What you should do: Please copy out the lines in the entries that contain "mult".

[Collected data entries]
========================================================================
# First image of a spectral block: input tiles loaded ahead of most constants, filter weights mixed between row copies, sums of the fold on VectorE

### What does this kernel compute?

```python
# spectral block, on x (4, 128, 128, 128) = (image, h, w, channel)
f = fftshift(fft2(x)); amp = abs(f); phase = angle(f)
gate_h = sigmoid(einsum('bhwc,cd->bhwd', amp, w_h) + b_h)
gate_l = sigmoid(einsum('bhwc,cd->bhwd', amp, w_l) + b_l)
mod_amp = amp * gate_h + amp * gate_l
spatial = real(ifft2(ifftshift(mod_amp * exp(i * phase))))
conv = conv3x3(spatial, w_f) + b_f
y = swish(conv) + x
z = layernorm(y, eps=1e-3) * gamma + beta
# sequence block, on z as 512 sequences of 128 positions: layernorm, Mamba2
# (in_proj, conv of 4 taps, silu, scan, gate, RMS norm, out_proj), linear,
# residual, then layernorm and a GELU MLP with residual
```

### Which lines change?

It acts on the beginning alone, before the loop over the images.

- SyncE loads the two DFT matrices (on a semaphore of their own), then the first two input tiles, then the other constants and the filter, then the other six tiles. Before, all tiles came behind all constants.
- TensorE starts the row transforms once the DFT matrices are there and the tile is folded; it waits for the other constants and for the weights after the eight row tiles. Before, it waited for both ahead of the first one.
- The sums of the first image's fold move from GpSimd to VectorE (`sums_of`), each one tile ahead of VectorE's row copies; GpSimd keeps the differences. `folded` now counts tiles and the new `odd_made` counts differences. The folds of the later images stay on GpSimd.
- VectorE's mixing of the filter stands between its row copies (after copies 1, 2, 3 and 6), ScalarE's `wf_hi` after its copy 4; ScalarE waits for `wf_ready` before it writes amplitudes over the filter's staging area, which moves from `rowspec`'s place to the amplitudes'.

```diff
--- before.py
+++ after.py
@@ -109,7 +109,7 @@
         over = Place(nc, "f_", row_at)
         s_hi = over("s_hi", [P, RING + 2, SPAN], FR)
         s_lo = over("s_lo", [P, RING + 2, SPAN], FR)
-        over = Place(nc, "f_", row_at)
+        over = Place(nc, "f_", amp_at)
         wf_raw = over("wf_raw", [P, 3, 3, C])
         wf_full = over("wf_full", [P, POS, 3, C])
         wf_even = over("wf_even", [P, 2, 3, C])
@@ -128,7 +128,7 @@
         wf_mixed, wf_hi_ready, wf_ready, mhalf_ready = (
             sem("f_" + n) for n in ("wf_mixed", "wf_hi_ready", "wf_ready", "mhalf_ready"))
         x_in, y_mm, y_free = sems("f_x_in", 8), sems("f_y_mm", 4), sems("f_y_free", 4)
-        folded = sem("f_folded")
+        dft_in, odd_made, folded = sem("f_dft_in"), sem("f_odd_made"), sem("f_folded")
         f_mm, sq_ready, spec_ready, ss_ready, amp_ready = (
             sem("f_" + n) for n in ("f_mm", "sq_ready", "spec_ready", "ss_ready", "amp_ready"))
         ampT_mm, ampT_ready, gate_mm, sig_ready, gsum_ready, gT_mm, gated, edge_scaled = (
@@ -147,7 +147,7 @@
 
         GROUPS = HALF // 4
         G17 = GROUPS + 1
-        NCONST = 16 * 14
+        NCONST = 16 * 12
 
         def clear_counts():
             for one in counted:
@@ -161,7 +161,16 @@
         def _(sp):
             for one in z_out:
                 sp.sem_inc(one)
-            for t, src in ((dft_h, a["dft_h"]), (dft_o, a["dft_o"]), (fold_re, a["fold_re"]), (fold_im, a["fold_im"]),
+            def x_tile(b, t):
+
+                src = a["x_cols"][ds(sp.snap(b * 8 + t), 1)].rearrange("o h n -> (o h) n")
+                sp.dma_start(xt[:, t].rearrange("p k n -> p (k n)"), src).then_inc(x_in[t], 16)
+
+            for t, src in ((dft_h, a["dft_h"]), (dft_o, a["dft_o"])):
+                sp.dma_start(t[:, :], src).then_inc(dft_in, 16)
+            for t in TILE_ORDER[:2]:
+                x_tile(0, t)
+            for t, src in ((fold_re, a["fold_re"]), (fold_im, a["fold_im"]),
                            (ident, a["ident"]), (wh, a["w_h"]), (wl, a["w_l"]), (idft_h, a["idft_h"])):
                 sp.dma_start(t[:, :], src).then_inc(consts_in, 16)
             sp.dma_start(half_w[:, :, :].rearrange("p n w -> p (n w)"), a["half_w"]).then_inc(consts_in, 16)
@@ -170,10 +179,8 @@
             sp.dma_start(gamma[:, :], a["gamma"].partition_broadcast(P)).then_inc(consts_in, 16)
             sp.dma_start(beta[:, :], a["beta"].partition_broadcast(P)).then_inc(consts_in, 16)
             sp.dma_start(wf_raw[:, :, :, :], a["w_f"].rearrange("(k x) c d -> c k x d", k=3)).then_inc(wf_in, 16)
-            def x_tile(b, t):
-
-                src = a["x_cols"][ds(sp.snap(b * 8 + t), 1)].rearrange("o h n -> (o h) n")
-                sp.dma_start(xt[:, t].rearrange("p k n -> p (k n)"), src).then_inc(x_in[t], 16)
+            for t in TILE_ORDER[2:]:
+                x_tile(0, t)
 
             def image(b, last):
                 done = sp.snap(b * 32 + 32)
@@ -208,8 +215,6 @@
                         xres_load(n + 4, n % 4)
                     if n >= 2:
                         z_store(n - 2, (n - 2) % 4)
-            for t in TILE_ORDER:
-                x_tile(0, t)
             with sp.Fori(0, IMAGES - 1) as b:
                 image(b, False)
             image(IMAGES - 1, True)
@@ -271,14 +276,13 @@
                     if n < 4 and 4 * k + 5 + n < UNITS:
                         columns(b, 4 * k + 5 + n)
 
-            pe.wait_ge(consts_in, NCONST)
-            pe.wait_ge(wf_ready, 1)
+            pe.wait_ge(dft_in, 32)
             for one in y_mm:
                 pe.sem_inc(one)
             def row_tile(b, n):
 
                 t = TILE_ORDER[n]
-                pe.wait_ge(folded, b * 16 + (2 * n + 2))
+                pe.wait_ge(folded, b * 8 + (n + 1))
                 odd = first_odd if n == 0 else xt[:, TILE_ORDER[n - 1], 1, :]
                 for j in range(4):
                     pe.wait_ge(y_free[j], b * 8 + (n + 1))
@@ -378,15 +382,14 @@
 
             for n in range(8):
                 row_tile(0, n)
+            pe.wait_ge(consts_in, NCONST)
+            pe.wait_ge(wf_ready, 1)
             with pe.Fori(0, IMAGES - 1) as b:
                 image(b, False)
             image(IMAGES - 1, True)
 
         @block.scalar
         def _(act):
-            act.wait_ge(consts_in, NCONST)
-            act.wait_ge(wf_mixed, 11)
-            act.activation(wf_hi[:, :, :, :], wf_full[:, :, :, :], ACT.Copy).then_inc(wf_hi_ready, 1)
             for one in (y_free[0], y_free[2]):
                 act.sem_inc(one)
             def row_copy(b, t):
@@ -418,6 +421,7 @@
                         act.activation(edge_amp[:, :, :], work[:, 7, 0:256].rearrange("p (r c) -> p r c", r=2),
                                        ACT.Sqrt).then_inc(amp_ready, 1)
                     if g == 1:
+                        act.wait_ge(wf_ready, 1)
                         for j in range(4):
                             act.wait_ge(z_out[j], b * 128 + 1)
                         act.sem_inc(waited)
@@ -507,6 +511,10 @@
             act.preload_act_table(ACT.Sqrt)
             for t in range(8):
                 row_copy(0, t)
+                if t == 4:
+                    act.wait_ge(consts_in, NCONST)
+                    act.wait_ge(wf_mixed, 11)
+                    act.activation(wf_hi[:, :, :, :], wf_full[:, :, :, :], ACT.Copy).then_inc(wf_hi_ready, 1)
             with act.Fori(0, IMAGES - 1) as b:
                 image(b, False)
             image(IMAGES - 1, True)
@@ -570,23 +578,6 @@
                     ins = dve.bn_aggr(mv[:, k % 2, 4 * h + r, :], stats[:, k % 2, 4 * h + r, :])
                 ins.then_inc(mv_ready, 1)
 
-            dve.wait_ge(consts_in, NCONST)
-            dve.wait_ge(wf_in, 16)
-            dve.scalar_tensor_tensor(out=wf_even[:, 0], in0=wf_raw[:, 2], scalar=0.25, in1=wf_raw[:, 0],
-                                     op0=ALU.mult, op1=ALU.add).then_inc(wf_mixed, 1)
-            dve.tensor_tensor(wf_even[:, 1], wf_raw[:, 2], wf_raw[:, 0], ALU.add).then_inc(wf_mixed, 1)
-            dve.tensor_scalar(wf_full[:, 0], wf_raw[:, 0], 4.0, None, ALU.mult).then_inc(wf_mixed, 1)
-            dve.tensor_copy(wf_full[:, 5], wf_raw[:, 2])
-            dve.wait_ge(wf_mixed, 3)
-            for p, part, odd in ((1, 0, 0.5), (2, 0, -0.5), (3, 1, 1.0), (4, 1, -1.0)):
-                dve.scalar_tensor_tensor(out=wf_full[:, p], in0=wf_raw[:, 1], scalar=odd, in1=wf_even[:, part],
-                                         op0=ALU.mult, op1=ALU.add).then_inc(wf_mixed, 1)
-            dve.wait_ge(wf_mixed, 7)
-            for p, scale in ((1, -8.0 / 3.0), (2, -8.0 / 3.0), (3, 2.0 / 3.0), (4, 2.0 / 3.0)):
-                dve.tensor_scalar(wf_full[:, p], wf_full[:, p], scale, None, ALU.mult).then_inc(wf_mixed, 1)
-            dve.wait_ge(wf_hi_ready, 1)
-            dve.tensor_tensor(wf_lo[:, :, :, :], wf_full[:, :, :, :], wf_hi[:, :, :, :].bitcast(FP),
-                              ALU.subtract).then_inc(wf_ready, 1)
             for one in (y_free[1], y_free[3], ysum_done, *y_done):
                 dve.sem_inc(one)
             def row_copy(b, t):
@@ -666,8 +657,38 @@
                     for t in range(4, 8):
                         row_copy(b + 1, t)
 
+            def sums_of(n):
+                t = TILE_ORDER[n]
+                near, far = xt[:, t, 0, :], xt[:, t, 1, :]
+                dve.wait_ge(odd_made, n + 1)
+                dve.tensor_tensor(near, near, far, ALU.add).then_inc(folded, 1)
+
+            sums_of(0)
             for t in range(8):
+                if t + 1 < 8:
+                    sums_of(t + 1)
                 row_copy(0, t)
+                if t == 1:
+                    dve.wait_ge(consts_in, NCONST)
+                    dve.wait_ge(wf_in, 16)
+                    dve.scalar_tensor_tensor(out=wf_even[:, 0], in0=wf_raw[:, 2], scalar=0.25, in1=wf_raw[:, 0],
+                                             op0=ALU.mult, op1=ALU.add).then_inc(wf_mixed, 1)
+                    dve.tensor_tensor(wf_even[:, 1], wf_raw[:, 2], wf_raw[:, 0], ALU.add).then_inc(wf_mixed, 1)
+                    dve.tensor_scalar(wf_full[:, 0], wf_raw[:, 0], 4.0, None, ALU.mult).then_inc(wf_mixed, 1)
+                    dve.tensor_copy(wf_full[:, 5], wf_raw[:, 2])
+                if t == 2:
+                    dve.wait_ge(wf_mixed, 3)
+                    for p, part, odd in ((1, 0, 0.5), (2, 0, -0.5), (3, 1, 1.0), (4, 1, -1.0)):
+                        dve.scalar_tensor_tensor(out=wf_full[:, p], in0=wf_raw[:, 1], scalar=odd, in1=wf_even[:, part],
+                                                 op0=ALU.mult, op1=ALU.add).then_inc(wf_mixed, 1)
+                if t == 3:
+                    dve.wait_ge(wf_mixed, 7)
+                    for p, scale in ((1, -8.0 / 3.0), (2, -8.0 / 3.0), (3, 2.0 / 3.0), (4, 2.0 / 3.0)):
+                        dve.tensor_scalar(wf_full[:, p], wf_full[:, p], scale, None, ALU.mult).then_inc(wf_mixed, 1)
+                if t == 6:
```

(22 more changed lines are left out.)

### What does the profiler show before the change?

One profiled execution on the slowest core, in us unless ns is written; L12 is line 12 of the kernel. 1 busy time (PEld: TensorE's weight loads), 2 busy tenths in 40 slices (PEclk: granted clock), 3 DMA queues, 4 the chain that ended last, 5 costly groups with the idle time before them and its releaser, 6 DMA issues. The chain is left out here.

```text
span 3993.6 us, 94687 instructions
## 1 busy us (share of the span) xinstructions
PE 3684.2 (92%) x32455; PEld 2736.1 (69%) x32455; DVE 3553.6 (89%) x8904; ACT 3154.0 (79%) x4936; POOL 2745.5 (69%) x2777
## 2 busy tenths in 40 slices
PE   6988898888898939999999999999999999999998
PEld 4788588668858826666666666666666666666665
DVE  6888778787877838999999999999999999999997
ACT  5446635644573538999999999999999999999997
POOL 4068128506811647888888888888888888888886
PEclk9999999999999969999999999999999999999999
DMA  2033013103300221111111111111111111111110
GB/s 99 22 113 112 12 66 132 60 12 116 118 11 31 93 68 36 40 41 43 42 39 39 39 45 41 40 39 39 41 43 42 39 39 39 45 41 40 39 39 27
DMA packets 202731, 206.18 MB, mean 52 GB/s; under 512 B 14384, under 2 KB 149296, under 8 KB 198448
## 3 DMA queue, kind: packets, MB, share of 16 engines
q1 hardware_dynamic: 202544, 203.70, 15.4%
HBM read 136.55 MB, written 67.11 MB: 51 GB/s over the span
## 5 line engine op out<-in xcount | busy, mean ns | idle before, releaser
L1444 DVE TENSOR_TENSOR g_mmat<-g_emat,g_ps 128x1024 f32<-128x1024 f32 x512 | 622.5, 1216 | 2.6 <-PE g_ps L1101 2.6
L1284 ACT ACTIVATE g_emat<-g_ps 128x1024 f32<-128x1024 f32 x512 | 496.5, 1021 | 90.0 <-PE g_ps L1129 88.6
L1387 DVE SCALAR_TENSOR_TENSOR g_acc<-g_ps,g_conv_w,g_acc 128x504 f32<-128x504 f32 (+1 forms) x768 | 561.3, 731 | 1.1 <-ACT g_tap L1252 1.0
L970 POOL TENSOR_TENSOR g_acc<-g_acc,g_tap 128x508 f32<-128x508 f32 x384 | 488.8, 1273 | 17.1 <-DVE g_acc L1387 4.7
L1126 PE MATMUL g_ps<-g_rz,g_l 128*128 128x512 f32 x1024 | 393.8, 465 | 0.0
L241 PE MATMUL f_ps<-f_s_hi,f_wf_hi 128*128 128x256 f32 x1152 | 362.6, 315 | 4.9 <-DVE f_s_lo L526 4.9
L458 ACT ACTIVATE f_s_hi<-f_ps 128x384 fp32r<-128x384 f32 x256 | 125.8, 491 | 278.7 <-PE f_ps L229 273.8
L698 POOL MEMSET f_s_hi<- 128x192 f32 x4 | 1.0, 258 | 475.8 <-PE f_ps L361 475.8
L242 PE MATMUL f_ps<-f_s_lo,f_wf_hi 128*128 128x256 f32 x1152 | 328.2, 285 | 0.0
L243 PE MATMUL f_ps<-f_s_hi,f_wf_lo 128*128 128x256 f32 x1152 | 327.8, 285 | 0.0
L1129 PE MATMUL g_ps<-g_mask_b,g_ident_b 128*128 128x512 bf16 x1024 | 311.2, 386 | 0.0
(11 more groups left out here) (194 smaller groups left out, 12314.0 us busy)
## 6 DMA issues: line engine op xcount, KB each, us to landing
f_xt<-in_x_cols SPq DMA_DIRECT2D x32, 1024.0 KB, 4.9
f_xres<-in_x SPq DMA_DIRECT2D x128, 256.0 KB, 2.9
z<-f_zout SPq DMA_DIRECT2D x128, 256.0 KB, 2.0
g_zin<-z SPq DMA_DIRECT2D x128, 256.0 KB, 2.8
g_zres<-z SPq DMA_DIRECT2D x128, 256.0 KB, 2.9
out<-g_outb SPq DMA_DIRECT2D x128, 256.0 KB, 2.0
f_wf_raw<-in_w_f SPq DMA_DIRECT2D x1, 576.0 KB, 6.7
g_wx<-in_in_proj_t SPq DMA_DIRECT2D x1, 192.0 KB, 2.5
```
========================================================================
Answer to the exercise:
-                                     op0=ALU.mult, op1=ALU.add).then_inc(wf_mixed, 1)
-            dve.tensor_scalar(wf_full[:, 0], wf_raw[:, 0], 4.0, None, ALU.mult).then_inc(wf_mixed, 1)
-                                         op0=ALU.mult, op1=ALU.add).then_inc(wf_mixed, 1)
-                dve.tensor_scalar(wf_full[:, p], wf_full[:, p], scale, None, ALU.mult).then_inc(wf_mixed, 1)
+                                             op0=ALU.mult, op1=ALU.add).then_inc(wf_mixed, 1)
+                    dve.tensor_scalar(wf_full[:, 0], wf_raw[:, 0], 4.0, None, ALU.mult).then_inc(wf_mixed, 1)
+                                                 op0=ALU.mult, op1=ALU.add).then_inc(wf_mixed, 1)
+                        dve.tensor_scalar(wf_full[:, p], wf_full[:, p], scale, None, ALU.mult).then_inc(wf_mixed, 1)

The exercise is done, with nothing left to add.